Kingdom of Bulgaria


Bulgarian nationalism emerged in the early nineteenth century under the influence of western ideas of liberalism and nationalism that trickled into the country after the French Revolution, mostly via Greece. The Greek revolt against the Ottomans, which began in 1821, influenced the small Bulgarian educated class. But Greek influence was limited by the general Bulgarian resentment of Greek control of the Bulgarian Church, and it was the struggle to revive an independent Bulgarian Church which first roused Bulgarian nationalist sentiment. In 1870, a Bulgarian Exarchate was created by a sultan’s edict, and the first Bulgarian Exarch (Antim I) became the natural leader of the emerging nation. The Constantinople Patriarch reacted by excommunicating the Bulgarian Exarchate, which reinforced their will for independence.

Vasil Levski (1837–1873) was a Bulgarian revolutionary, ideologist, strategist and theoretician of the Bulgarian national revolution. He was executed for his role as leader of the struggle for liberation from Ottoman rule.

In April 1876, the Bulgarians revolted in the so-called “April Uprising.” The revolt was poorly organized, started before the planned date, and was largely confined to the region of Plovdiv. The uprising was crushed with cruelty by the Ottomans who also brought irregular Ottoman troops from outside the area. Countless villages were pillaged and tens of thousands of people were massacred, the majority of them in the insurgents’ towns of Batak, Bulgaria, Perushtitsa and Bratsigovo in the area of Plovdiv. The massacres aroused a broad public reaction led by liberal Europeans such as William Gladstone, who launched a campaign against the “Bulgarian Horrors.” The campaign was supported by a number of European intellectuals and public figures.

bulgaria1Picture 1: Battle between Ottomans and Bulgarians

The strongest reaction, however, came from Russia. Having its reputation at stake, Russia had no other choice but to declare war on the Ottomans in April 1877. The Romanian army and a small contingent of Bulgarian exiles also fought alongside the advancing Russians. The coalition was able to inflict a decisive defeat on the Ottomans at the Battle of Shipka Pass and at Battle of Pleven, and by January 1878 they had liberated much of the Bulgarian lands.

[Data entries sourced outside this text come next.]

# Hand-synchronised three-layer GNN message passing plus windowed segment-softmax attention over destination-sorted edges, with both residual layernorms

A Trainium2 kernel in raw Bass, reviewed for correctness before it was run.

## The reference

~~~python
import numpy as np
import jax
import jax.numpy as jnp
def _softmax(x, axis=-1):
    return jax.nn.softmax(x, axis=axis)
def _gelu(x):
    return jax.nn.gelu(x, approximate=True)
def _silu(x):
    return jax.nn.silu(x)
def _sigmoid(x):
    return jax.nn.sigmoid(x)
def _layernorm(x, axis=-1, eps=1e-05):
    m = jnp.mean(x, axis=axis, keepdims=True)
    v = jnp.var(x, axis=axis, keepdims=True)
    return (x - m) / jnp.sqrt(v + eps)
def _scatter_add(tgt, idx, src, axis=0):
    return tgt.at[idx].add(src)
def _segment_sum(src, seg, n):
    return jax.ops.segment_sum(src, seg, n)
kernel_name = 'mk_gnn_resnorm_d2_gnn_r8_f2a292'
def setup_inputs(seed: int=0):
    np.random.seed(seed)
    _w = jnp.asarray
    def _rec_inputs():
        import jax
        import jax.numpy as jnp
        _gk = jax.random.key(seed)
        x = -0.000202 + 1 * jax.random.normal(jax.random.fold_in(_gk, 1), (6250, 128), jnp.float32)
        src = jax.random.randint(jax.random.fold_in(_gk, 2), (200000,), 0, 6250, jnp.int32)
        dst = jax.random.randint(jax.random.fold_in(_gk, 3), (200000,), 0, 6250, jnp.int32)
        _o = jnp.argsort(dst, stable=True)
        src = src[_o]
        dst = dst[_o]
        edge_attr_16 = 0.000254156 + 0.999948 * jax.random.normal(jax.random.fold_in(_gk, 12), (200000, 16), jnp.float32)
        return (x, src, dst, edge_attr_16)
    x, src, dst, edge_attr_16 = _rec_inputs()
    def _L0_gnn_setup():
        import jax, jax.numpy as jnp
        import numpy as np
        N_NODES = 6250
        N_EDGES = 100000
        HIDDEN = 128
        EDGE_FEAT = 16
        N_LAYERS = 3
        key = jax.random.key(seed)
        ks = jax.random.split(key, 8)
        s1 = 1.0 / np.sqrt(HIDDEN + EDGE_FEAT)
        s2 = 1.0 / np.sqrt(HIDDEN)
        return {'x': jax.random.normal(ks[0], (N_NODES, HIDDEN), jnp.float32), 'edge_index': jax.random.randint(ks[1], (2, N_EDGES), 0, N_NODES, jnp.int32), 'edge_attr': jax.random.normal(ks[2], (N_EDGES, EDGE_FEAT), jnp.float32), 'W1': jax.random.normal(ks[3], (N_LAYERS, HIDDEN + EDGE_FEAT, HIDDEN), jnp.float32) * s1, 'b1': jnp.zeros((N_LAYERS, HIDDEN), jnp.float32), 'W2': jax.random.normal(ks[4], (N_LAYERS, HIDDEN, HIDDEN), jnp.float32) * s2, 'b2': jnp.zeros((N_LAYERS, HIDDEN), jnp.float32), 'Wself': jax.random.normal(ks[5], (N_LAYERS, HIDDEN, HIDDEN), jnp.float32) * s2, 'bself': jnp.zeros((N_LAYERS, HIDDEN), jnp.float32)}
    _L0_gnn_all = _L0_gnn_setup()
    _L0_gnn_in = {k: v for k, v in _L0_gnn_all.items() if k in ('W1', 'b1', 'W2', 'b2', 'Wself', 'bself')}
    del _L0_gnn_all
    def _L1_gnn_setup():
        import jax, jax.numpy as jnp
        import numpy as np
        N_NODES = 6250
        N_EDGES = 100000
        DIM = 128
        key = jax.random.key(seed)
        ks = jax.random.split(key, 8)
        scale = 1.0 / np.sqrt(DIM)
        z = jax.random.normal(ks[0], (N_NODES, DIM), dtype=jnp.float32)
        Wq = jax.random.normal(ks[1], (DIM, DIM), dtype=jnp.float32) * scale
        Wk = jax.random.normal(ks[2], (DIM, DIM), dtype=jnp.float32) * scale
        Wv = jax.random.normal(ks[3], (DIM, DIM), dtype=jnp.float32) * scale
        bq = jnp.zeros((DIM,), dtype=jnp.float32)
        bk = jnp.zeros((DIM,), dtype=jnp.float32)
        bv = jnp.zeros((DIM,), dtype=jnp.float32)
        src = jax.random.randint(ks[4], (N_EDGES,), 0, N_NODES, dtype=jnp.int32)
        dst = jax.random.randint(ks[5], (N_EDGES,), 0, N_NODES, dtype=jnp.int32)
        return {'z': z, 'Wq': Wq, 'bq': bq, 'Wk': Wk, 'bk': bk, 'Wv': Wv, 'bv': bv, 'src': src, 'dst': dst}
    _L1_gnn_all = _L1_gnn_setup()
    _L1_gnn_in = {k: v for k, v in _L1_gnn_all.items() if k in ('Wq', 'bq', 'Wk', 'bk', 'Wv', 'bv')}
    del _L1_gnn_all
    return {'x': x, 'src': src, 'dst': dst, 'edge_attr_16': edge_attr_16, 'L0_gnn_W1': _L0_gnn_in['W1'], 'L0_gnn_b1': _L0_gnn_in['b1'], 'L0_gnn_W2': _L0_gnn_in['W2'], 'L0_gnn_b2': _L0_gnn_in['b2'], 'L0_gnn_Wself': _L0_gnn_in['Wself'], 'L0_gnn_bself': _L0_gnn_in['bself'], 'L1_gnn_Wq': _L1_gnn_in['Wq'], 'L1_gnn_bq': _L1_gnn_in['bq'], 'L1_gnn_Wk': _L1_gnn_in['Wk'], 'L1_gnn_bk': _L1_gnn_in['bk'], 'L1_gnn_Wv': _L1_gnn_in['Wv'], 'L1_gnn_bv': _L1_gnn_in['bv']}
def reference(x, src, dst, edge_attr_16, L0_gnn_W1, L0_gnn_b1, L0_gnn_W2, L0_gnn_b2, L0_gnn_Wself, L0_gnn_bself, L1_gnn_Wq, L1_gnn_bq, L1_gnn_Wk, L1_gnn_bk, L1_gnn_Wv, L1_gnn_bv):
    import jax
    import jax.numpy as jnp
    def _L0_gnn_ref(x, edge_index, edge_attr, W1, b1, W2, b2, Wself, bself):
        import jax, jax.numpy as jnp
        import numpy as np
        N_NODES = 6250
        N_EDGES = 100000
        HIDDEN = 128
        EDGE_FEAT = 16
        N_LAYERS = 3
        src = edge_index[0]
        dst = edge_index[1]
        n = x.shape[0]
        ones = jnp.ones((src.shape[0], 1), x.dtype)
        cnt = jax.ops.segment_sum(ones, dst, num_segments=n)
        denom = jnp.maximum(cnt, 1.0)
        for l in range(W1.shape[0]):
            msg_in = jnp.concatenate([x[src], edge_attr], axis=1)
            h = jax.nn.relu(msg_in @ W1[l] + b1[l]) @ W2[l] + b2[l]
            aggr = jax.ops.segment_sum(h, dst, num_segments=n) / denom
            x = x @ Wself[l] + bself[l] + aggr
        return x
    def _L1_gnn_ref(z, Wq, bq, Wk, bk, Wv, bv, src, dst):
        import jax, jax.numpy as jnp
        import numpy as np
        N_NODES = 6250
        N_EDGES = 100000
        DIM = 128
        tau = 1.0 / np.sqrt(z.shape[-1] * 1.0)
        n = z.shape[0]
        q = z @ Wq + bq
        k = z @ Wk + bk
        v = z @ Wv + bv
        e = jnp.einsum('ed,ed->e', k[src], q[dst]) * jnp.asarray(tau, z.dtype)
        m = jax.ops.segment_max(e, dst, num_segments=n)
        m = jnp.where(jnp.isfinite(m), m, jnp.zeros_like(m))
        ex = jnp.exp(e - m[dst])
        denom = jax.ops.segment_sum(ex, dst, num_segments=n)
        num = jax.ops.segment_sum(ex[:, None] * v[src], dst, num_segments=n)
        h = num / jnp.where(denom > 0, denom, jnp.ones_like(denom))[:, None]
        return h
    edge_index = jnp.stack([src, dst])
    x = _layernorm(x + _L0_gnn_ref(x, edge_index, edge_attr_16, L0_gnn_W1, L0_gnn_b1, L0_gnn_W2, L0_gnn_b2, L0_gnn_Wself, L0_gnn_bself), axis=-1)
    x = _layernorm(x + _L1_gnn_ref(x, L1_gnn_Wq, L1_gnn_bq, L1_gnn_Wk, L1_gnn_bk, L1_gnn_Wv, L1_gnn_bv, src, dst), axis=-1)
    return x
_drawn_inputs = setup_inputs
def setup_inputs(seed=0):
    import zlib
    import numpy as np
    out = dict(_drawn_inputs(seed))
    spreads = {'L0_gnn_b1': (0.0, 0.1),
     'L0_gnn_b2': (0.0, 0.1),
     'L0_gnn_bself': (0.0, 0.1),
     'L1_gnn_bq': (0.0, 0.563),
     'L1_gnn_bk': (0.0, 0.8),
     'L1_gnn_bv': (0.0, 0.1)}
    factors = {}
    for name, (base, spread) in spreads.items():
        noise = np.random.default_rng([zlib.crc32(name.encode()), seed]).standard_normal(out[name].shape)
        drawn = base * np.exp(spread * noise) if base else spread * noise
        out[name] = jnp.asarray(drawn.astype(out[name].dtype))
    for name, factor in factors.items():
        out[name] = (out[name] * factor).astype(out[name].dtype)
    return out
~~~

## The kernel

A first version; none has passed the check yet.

Following the Russo-Turkish War (1877-1878) and after the Treaty of San Stefano of March 3, 1878, an autonomous Bulgarian principality was proclaimed. The treaty was immediately rejected by Great Powers for fear that a large Slavic country on the Balkans would serve Russian interests. This led to the Treaty of Berlin (1878), which provided for an autonomous Bulgarian principality comprising Moesia and the region of Sofia. The first Bulgarian prince was Alexander von Battenberg. Most of Thrace was included in the autonomous region of Eastern Rumelia, whereas the rest of Thrace and all of Macedonia was returned under the sovereignty of the Ottomans. After the Serbo-Bulgarian War and unification with Eastern Rumelia in 1885, the principality was proclaimed a fully independent kingdom in October 1908, during the reign of Ferdinand I of Bulgaria.

Ferdinand, a prince from the ducal family of Saxe-Coburg-Gotha, became the Bulgarian prince after Alexander von Battenberg abdicated in 1886 following a coup d’état staged by pro-Russian army officers. The struggle for liberation of the Bulgarians in the Adrianople, Vilayet and Macedonia continued throughout the late nineteenth and early twentieth centuries culminating with the Ilinden-Preobrazhenie Uprising, organized by the Internal Macedonian Revolutionary Organization (VMRO) in 1903.

In 1912 and 1913, Bulgaria became involved in the Balkan Wars, entering into conflict with Greece and Serbia against the Ottoman Empire. The campaign was a success for the Bulgarian army, but unfortunately the allies clashed over the division of Macedonia. A second Balkan war followed against its former Balkan allies in a desperate effort to achieve national unity. After being defeated in the Second Balkan War, Bulgaria lost most of the territory conquered in the first war, as well as Southern Dobruja.


Picture 2: Central Powers monarchs (Ferdinand on the right)

During World War I, Bulgaria found itself fighting on the losing side after its alliance with the Central Powers. The defeat led to new territorial losses; the Western Outlands to Serbia, Western Thrace to Greece and the re-conquered Southern Dobruja to Romania. The Balkan Wars and World War I led to the influx of over 250,000 Bulgarian refugees from Macedonia, Eastern and Western Thrace and Southern Dobruja.

In September 1918, Tsar Ferdinand abdicated in favor of his son Boris III in order to head off a revolution. Under the Treaty of Neuilly (November 1919), Bulgaria ceded the Aegean coastline to Greece, recognized the existence of Yugoslavia, ceded nearly all of its Macedonian territory to the new state, and gave Dobruja back to the Romanians. The county was forced to reduce its army to 20,000 men and pay reparations exceeding $400 million. In Bulgaria, the results of the treaty are popularly known as the Second National Catastrophe.